- Born: Cora Catherine Calhoun November 1865 Atlanta, Georgia, US
- Died: September 23, 1932 (aged 66) Brooklyn, New York, US
- Other names: Cora Calhoun, Cora Calhoun Horne
- Education: Atlanta University
- Known for: Black suffragist, civil rights activist, socialite
- Spouse: Edwin Horne (married 1887)
- Children: 4

= Cora Catherine Calhoun Horne =

African-American suffragist, civil rights activist, socialite (1865–1932)

Cora Catherine Calhoun Horne (November 1865 – September 23, 1932) was an African-American suffragist, civil rights activist, and an Atlanta socialite. She was an early member of the National Association for the Advancement of Colored People (NAACP) and a founding member of the National Association of Colored Women (NACW). She was the grandmother of entertainer Lena Horne and raised Horne when she was young.

== History ==
Horne was born in November 1865 in Atlanta, Georgia, to parents Atlanta Mary (née Fernando) and Moses Calhoun. She was the oldest of two children, her younger sister was named Lena. Her father had been the house slave butler to Andrew Bonaparte Calhoun, of Georgia. Moses later opened a small grocery, followed by a restaurant, boardinghouse, and land ownership, which ushered the family into the Black middle class. She and her sister attended Storrs Elementary School in Atlanta. She was baptized as a Catholic, but the family later attended First Congregational Church, which like her school was associated with the American Missionary Association (AMA). She was later confirmed at St. Benedict the Moor Church. Calhoun attended Atlanta University and studied education, graduating in 1881.

Horne was a socialite, active in Atlanta Society. She and Edwin Horne (1859–1939) married on October 26, 1887, in Birmingham, Alabama. Together they had four children Errol Stanley (1889–1918), Edwin "Teddy" Fletcher (1893–1970), Frank Smith (1899–1974), and John Burke (1905–1971). After marriage, the couple moved to Chattanooga, Tennessee. In 1896, they became disillusioned with the South and the segregation and moved to the West 50s Streets in New York City, which was known as "Black Bohemia" at the time. Later the family settled down at 189 Chauncey Street in Brooklyn, New York.

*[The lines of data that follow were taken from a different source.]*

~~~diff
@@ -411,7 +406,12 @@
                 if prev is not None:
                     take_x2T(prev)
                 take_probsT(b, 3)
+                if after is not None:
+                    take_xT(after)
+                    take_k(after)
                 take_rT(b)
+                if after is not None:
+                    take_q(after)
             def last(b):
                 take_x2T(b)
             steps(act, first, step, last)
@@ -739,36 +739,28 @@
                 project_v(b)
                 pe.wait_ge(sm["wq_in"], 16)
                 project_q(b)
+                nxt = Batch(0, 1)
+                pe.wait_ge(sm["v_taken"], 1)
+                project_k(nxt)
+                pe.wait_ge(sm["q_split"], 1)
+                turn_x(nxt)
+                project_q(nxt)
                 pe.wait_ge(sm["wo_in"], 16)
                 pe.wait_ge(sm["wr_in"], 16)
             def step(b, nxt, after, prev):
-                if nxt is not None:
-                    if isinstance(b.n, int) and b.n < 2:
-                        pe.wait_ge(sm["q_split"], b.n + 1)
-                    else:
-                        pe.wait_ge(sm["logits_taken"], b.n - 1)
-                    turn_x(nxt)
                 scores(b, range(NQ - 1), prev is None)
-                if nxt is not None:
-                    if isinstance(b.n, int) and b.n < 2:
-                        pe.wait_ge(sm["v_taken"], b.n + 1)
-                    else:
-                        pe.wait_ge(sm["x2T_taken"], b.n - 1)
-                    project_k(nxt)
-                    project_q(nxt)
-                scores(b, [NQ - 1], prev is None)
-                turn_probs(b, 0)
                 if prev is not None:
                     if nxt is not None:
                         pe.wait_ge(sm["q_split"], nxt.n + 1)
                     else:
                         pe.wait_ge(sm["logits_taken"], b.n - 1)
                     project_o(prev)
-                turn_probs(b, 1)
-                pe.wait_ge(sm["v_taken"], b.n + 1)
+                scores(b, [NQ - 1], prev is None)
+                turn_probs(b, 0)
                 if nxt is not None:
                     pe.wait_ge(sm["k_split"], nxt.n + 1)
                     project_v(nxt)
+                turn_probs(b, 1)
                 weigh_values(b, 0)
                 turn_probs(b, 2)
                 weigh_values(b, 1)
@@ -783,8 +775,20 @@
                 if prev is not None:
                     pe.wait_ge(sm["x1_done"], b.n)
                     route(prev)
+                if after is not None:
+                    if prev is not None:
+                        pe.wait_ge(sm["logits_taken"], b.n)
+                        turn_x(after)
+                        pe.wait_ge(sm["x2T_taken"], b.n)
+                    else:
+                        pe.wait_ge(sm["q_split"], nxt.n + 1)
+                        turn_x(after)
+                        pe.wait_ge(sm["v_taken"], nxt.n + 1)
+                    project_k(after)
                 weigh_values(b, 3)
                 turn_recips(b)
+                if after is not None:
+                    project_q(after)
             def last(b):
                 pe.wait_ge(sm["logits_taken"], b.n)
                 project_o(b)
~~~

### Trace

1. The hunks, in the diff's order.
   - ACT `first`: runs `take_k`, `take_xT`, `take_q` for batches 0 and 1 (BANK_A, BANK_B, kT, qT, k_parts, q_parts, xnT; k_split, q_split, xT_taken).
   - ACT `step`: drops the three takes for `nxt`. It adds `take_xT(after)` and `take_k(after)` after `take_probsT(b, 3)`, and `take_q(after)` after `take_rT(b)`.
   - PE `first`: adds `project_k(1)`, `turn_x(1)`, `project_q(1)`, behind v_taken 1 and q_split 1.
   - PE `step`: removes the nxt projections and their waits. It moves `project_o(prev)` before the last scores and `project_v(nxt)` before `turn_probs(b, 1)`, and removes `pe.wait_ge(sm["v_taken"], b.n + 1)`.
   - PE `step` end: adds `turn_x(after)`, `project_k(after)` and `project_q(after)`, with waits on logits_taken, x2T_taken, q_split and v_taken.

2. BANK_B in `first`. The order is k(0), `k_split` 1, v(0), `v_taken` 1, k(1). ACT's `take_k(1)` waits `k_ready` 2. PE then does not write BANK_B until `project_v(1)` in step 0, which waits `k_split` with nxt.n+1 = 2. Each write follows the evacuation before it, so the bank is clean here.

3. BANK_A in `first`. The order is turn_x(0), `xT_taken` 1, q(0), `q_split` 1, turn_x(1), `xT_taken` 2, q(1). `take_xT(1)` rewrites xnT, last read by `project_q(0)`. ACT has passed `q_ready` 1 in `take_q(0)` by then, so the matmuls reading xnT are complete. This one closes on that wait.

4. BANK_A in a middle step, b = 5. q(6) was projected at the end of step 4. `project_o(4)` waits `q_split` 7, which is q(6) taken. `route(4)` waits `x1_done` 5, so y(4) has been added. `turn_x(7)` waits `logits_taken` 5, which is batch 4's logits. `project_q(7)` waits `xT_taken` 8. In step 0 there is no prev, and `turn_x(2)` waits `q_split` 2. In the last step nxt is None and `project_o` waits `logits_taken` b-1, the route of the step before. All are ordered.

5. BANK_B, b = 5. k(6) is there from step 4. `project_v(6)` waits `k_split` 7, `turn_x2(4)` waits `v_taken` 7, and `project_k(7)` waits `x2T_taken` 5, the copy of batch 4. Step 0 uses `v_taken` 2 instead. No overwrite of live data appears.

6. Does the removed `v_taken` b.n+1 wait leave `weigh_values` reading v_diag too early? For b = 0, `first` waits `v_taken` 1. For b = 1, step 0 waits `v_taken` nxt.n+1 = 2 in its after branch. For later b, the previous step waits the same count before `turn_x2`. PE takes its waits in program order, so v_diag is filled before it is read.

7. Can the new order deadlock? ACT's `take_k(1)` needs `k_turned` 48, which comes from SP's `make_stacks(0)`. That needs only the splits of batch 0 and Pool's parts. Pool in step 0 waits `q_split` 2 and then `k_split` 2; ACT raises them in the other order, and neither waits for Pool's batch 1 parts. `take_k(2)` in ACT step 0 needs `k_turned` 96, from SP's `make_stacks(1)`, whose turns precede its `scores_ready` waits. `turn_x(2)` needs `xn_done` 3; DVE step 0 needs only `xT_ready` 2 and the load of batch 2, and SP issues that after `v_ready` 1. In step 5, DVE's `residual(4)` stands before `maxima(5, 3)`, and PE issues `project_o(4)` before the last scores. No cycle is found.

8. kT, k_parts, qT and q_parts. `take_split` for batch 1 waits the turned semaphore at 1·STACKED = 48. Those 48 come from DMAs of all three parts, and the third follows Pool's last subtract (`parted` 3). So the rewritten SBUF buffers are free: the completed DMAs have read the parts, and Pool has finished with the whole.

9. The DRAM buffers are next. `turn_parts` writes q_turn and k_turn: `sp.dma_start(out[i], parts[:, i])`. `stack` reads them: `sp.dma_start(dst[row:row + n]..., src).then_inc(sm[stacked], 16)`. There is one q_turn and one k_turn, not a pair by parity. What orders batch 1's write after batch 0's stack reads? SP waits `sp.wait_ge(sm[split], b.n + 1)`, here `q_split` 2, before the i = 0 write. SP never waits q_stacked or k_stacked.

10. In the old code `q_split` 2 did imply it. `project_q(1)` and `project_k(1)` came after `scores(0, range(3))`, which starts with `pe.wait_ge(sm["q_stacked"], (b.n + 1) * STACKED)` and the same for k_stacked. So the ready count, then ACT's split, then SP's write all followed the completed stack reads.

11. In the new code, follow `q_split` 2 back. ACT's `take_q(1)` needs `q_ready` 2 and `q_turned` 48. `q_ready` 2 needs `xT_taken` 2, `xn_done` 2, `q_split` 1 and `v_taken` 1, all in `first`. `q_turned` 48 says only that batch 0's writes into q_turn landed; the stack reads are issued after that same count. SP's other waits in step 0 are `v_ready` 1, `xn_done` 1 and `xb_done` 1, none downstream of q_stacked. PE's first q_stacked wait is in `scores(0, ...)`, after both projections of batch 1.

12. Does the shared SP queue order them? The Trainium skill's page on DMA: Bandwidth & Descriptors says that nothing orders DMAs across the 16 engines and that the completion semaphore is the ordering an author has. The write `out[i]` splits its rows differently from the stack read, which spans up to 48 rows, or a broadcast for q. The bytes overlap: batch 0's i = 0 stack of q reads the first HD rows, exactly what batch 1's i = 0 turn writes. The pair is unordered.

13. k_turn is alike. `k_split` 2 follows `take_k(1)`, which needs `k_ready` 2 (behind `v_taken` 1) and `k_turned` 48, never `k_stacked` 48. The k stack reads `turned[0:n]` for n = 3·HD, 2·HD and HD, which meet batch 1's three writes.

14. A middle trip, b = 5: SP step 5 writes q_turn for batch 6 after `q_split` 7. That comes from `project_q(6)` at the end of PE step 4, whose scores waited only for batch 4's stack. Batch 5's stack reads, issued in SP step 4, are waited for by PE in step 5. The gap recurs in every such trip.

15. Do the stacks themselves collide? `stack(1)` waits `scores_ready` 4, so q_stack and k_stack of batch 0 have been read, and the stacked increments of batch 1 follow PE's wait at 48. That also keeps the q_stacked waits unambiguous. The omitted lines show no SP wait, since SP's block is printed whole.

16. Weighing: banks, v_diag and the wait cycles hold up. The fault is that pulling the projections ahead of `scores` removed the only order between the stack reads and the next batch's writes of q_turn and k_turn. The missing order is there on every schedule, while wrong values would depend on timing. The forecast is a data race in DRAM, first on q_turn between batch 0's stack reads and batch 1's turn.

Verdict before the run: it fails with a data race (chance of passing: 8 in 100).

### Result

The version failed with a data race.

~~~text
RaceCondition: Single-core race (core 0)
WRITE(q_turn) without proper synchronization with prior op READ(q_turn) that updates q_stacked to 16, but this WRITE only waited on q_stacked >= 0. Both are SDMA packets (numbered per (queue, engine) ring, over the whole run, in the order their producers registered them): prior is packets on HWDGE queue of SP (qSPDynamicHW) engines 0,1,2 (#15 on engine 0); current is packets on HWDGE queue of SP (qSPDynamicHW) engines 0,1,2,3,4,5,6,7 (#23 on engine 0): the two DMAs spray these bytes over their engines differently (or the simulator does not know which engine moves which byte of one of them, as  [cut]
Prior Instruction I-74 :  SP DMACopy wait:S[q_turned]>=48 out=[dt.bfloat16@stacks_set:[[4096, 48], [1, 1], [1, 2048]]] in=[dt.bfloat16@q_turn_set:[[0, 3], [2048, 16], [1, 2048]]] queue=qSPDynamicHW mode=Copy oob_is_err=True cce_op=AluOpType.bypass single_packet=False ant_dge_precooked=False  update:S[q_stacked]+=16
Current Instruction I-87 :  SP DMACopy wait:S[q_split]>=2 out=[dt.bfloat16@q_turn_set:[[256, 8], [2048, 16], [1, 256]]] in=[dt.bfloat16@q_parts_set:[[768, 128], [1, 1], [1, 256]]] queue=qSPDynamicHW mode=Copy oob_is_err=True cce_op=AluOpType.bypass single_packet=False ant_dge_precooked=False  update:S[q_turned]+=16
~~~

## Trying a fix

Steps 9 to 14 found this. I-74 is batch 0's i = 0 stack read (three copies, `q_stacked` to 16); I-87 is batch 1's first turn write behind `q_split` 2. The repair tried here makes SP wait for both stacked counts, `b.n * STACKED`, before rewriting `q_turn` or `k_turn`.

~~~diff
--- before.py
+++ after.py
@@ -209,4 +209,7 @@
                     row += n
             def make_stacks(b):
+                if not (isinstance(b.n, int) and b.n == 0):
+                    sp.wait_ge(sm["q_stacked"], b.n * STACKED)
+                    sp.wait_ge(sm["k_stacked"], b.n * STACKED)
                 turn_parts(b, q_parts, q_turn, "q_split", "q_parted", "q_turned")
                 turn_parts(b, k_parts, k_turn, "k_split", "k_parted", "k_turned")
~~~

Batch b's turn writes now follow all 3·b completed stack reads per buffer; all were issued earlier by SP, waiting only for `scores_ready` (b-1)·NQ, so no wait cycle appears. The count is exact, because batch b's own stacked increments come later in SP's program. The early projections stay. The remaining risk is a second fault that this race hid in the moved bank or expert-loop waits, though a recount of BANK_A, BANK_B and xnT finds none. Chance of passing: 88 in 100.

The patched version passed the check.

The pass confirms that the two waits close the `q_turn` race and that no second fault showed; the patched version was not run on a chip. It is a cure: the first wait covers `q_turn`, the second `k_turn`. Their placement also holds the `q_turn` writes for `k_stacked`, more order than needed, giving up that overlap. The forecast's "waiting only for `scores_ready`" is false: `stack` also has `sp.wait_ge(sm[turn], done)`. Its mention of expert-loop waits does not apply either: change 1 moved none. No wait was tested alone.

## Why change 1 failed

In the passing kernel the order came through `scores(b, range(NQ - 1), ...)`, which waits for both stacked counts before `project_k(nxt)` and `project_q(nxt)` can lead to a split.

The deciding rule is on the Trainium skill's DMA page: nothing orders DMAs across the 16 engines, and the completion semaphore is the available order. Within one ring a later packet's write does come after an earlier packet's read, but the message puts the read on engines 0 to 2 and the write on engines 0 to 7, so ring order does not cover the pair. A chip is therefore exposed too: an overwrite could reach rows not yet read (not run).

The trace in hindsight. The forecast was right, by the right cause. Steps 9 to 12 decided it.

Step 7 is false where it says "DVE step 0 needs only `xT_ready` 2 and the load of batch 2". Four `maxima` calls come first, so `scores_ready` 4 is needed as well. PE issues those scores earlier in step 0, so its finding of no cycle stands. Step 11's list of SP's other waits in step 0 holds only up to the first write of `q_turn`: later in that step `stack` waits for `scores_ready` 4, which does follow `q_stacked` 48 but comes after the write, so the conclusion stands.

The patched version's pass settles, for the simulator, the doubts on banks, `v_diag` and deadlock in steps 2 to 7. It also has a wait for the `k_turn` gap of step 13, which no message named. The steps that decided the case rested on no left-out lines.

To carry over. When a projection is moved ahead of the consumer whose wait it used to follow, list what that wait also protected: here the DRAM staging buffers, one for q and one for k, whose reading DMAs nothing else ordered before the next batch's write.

In the 1890s, she was a founding member of the Horne National Association of Colored Women (NACW). The Hornes were early members of the National Association for the Advancement of Colored People (NAACP). She was additionally active in many other organizations including the Young Women's Christian Association (YWCA, starting in 1913), Brooklyn League on Urban Conditions (1918), the Big Brother and Big Sister Federation (1918), and the National Republican Women's Auxiliary (c.1924).

Horne was the paternal grandmother to Lena Horne, who, along with her spouse primarily raised Lena when she was a child in the 1920s. When her granddaughter was living with her, Horne took her to NAACP meetings starting at age 2 and immersed her in learning about civic causes.